Впрочем, больше всего Генрих любит ходить с колокольчиком. Сразу же стайка малышей увязывается за ним. Рядом шагает Эдельгард. Она всегда теперь вертится около него. Но он позволяет ей это, только если у нее косички аккуратно заплетены.

— …В общинном зале состоится… Эдельгард, прогони ты эту мелюзгу, своих слов не слышишь!.. Состоится собрание местного населения. Доклад сделает бургомистр Эрих Комарек, — громко вещает Генрих. — Просьба приходить без опоздания…

Он звонит в колокольчик и шагает дальше. Ребятишки — за ним.

В промежутках он отвечает на вопросы населения:

— Да, муку уже везут… Это как повернется дело… Как только привезут, так и начнем печь.

Снова он размахивает колокольчиком, останавливается и громко произносит:

— Сегодня вечером ровно в восемь часов в общинном зале состоится…

Понемногу жители выходят на улицу.

8

— Уважаемые женщины, уважаемое мужнины! — Старик готовится к докладу. Чувство у него при этом не из приятных — это ведь первый доклад за всю его долгую жизнь!

Заложив руки за спину, он расхаживает по бургомистерской и твердит:

— Уважаемые женщины, уважаемые…

— Я бы сказал «товарищи», — предлагает Генрих.

Старик остановился.

— Товарищи… — произносит он, словно пробуя, как это слово звучит. — Товарищи и уважаемые друзья, — неожиданно находит решение старик.

— Правда, хорошо получается: «Товарищи и уважаемые друзья», — соглашается Генрих.

И все же старику никак не удается подобрать первую фразу.

— Ныне, когда умолкла буря войны… Ныне, когда молчат пушки… — произносит он и смотрит на мальчишку. — Ныне, когда стихла буря войны и судьба всех нас…

— Я не стал бы говорить «судьба», я сказал бы «классовая борьба»!

Генрих сидит на ящике из-под яиц, готовый в любую минуту подать необходимый совет. Доклад подвигается медленно. Старик застревает посередине каждой фразы.

— Ругаться надо, дедушка Комарек. Скажите, что все теперь будет гораздо лучше, но по-боевому скажите. И этому… Ошкенату всыпьте как следует…

«А правда, — думает при этом старый Комарек, — может быть, лучше и крепче будет, если я приведу какой-нибудь конкретный пример…»

— Правда, всыпьте! — зажигается Генрих. — Он же капиталистом был и это…. феодалистом!

Старый Комарек никак не может обрести уверенность и продолжает нервно ходить по комнате. «Надо мне вспомнить этого Ошкената, — думает он. — Ночи, что мы с ним рыбачили. Донный невод тянули…»

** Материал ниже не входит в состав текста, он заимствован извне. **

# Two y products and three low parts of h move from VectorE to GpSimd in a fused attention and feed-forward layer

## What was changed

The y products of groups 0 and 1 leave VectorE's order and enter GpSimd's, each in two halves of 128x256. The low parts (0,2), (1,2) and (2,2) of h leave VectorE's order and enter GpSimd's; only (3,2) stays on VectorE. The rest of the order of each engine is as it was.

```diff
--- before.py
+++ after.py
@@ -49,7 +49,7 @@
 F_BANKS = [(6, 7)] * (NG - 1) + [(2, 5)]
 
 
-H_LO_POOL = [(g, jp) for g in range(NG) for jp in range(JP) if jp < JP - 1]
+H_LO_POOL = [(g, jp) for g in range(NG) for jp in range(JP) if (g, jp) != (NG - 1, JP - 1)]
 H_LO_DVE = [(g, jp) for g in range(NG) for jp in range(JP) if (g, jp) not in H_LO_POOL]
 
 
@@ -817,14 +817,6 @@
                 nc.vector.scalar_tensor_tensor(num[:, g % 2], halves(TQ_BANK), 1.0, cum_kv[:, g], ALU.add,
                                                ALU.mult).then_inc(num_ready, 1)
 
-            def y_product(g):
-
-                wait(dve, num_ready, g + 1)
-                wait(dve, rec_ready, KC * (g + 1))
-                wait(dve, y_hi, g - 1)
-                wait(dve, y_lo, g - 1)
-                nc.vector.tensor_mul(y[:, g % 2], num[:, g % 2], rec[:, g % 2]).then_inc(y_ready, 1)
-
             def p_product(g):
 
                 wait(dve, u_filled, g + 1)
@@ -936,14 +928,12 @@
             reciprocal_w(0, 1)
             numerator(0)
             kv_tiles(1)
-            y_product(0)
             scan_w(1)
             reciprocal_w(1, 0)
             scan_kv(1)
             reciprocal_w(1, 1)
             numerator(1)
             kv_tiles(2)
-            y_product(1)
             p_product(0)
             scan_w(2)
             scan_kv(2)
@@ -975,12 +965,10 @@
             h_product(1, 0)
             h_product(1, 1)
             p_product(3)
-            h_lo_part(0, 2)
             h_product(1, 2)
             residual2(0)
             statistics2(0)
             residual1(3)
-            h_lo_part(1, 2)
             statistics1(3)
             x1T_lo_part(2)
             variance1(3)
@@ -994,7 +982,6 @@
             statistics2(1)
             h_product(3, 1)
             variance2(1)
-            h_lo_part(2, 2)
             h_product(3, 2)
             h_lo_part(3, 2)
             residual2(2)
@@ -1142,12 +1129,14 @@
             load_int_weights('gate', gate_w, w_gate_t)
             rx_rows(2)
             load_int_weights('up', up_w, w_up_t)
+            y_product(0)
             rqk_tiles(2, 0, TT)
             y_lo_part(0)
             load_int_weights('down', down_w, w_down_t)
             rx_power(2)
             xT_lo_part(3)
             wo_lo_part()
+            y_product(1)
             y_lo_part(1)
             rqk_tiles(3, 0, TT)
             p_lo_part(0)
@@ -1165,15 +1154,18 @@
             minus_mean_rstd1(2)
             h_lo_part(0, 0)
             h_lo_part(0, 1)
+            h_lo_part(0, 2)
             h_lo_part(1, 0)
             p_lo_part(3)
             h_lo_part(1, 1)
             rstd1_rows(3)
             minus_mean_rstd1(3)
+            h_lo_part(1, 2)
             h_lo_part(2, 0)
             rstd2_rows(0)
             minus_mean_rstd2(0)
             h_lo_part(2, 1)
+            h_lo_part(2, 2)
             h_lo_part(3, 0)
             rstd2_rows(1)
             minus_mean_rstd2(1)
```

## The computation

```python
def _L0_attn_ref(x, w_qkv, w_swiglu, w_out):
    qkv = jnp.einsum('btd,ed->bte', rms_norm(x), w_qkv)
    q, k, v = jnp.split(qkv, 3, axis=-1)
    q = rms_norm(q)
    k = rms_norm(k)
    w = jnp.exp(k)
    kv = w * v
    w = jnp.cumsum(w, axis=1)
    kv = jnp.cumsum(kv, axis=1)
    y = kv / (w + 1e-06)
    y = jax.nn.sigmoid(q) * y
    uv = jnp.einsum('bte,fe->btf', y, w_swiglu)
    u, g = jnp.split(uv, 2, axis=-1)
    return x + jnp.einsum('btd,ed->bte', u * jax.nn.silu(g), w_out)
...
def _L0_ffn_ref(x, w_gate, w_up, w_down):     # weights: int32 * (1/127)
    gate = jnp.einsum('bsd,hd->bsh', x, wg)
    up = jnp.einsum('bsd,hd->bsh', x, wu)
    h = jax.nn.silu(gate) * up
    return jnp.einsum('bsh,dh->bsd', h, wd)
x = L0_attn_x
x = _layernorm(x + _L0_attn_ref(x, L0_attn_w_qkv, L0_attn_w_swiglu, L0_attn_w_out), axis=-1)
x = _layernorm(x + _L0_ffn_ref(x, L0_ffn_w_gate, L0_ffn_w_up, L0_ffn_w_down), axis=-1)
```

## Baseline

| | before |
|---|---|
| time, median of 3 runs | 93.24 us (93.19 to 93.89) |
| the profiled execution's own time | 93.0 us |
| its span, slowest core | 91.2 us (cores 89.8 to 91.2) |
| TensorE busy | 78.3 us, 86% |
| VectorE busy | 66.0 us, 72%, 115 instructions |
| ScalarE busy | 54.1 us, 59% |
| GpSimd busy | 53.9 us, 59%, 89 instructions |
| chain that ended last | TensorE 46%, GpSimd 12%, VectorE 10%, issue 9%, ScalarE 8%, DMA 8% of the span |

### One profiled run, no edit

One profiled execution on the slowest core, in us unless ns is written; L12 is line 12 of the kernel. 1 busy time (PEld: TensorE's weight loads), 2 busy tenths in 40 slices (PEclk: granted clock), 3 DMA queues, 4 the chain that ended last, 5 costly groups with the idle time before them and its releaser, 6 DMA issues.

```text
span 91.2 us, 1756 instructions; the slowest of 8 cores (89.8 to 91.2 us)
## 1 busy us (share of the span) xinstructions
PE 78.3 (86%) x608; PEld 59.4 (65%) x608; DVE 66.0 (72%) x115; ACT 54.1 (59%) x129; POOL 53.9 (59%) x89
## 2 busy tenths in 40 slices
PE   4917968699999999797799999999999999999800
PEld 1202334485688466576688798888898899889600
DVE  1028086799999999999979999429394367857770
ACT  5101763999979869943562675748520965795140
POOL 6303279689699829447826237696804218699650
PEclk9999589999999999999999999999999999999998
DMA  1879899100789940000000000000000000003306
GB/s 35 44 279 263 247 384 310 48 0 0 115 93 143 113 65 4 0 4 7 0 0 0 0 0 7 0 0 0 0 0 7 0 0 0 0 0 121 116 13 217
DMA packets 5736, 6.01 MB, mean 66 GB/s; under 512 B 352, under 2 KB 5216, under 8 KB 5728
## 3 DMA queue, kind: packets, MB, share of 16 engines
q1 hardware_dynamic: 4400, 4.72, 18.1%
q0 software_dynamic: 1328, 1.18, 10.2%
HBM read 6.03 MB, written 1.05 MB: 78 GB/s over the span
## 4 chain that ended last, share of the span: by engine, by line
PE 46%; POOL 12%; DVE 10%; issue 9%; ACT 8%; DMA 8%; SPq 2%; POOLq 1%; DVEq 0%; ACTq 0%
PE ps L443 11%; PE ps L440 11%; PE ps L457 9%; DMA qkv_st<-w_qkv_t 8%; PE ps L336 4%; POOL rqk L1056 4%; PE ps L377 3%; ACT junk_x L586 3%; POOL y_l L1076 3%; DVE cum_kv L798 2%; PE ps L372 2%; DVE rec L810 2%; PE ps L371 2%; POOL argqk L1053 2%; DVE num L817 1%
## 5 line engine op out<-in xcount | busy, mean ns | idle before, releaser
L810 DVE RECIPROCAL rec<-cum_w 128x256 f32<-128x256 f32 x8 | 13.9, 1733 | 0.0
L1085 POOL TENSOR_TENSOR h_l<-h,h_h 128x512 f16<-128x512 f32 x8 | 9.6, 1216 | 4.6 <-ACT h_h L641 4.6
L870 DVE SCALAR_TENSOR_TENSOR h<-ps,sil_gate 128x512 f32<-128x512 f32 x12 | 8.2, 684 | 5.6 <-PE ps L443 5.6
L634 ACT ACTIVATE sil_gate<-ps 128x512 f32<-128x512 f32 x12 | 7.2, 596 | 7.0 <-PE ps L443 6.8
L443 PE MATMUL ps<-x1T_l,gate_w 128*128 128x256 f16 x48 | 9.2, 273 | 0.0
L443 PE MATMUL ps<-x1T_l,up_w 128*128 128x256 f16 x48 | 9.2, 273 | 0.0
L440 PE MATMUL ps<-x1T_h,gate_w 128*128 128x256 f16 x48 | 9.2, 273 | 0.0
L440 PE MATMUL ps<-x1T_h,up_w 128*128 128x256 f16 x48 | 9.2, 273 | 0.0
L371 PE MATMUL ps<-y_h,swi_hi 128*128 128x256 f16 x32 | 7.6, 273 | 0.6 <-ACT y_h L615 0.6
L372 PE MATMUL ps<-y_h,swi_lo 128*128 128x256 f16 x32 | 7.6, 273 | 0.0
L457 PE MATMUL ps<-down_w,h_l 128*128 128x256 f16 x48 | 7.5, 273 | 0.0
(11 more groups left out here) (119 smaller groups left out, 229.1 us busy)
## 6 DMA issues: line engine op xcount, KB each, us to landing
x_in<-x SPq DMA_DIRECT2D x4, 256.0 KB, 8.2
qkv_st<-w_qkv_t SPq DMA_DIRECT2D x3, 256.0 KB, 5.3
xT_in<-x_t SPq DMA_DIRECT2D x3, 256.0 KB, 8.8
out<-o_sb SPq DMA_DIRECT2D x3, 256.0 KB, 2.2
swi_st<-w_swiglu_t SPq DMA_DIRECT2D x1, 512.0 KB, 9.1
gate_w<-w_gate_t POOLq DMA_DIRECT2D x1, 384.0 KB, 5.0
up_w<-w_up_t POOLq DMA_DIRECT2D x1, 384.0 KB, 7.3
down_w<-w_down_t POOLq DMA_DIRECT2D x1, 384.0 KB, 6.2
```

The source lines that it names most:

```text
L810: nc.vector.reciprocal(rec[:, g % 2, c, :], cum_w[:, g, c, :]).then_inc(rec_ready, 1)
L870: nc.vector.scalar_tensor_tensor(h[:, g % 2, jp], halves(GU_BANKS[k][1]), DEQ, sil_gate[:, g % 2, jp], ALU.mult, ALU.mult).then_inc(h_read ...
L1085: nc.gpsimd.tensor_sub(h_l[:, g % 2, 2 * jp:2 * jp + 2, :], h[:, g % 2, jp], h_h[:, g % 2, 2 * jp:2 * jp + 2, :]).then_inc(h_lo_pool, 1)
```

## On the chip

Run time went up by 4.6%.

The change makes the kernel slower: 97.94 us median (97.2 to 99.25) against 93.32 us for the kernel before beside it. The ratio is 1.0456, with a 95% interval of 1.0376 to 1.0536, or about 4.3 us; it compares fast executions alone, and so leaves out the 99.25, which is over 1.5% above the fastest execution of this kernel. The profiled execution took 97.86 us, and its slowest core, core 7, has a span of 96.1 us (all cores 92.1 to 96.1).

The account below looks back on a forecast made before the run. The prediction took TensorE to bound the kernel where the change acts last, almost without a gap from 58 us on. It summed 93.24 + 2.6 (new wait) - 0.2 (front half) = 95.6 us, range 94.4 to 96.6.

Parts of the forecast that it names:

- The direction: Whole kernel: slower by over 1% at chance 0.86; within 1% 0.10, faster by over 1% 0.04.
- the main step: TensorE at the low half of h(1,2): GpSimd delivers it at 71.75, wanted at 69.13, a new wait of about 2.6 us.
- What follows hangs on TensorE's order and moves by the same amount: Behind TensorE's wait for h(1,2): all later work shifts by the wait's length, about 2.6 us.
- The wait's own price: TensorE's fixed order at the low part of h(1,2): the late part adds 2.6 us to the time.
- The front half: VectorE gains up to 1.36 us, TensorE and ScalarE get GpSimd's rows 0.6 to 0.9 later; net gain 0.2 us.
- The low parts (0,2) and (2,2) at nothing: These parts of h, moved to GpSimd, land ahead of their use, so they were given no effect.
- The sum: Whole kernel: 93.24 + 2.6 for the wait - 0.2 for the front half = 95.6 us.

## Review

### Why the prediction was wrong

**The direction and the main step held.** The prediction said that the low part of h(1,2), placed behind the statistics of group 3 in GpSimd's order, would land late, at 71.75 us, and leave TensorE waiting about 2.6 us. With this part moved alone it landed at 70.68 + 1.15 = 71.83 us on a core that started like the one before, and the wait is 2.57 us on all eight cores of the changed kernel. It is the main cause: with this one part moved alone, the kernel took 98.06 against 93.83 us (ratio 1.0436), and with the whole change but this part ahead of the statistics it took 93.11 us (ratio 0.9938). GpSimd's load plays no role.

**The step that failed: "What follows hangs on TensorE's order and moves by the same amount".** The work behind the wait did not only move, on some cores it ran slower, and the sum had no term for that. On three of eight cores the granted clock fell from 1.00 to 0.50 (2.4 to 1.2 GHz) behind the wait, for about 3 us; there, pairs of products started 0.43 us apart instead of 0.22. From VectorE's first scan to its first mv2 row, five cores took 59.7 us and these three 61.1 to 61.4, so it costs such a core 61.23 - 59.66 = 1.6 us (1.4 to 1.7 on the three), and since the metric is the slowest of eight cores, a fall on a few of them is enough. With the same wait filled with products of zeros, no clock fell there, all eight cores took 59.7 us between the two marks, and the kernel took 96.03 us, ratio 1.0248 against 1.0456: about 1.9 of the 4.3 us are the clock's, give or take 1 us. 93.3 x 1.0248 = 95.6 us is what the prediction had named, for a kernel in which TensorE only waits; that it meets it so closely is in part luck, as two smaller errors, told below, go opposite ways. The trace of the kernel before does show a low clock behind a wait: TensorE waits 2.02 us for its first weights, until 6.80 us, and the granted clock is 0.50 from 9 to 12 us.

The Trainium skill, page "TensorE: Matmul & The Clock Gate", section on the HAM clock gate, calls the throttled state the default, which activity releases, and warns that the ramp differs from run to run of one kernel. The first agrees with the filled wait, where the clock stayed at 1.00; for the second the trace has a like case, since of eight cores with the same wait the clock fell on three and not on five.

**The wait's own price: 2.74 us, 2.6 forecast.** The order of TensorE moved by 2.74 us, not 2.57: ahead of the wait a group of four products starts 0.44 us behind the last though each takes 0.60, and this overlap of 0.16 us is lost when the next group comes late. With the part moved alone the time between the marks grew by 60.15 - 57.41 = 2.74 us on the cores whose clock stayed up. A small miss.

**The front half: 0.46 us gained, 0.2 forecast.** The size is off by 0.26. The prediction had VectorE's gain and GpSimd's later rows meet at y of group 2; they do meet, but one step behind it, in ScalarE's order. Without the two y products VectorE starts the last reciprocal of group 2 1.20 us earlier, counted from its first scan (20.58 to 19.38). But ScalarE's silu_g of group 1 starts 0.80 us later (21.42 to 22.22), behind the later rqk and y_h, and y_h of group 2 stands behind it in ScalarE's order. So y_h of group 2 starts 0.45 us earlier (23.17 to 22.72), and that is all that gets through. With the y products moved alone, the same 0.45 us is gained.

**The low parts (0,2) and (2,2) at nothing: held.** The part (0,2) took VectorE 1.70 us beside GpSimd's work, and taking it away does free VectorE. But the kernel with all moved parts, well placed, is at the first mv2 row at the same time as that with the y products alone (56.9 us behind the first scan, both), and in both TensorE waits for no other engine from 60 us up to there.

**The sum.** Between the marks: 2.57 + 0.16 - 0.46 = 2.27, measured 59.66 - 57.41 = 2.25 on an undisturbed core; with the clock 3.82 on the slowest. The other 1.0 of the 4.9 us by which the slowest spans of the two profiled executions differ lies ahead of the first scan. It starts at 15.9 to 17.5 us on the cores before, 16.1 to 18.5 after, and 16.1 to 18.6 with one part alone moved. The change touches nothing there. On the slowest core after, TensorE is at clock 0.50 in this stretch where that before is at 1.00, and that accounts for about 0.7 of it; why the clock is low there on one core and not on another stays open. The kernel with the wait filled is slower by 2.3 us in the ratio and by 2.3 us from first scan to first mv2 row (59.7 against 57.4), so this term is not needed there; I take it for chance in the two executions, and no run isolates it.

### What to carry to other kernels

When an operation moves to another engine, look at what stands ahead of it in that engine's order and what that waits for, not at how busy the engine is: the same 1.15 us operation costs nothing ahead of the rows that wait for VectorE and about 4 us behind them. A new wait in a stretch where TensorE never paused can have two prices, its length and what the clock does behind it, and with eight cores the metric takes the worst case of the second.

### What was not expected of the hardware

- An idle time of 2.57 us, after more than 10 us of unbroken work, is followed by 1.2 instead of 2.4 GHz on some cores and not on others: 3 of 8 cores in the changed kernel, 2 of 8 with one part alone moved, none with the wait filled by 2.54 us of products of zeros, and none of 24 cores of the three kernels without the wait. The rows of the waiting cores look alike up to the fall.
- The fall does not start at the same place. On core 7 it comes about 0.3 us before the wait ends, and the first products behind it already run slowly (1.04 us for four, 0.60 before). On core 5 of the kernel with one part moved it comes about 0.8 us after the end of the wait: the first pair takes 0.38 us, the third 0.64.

— Понимаешь, характер у него дурной был, недобрый, негуманный. Людей он не уважал, ни во что не ставил людей, — говорит Комарек.

— Феодалист, поэтому.

— И даже когда пьяный был, он людей ни во что не ставил. Пуще всего — когда пьяный бывал.

— Потому как он есть классовый враг! — выкрикивает Генрих. — Капиталист и классовый враг!

А Комарек погружается в воспоминания.

Два раза они прошли с большим неводом. Потом сидели у костра. И в ту ночь он поклялся никогда больше не рыбачить с Ошкенатом. И рыбаки и работники ошкенатские все тогда напились. Тут-то Ошкенат себя и показал. Сидит, наслаждается, милостиво принимает их заискивания.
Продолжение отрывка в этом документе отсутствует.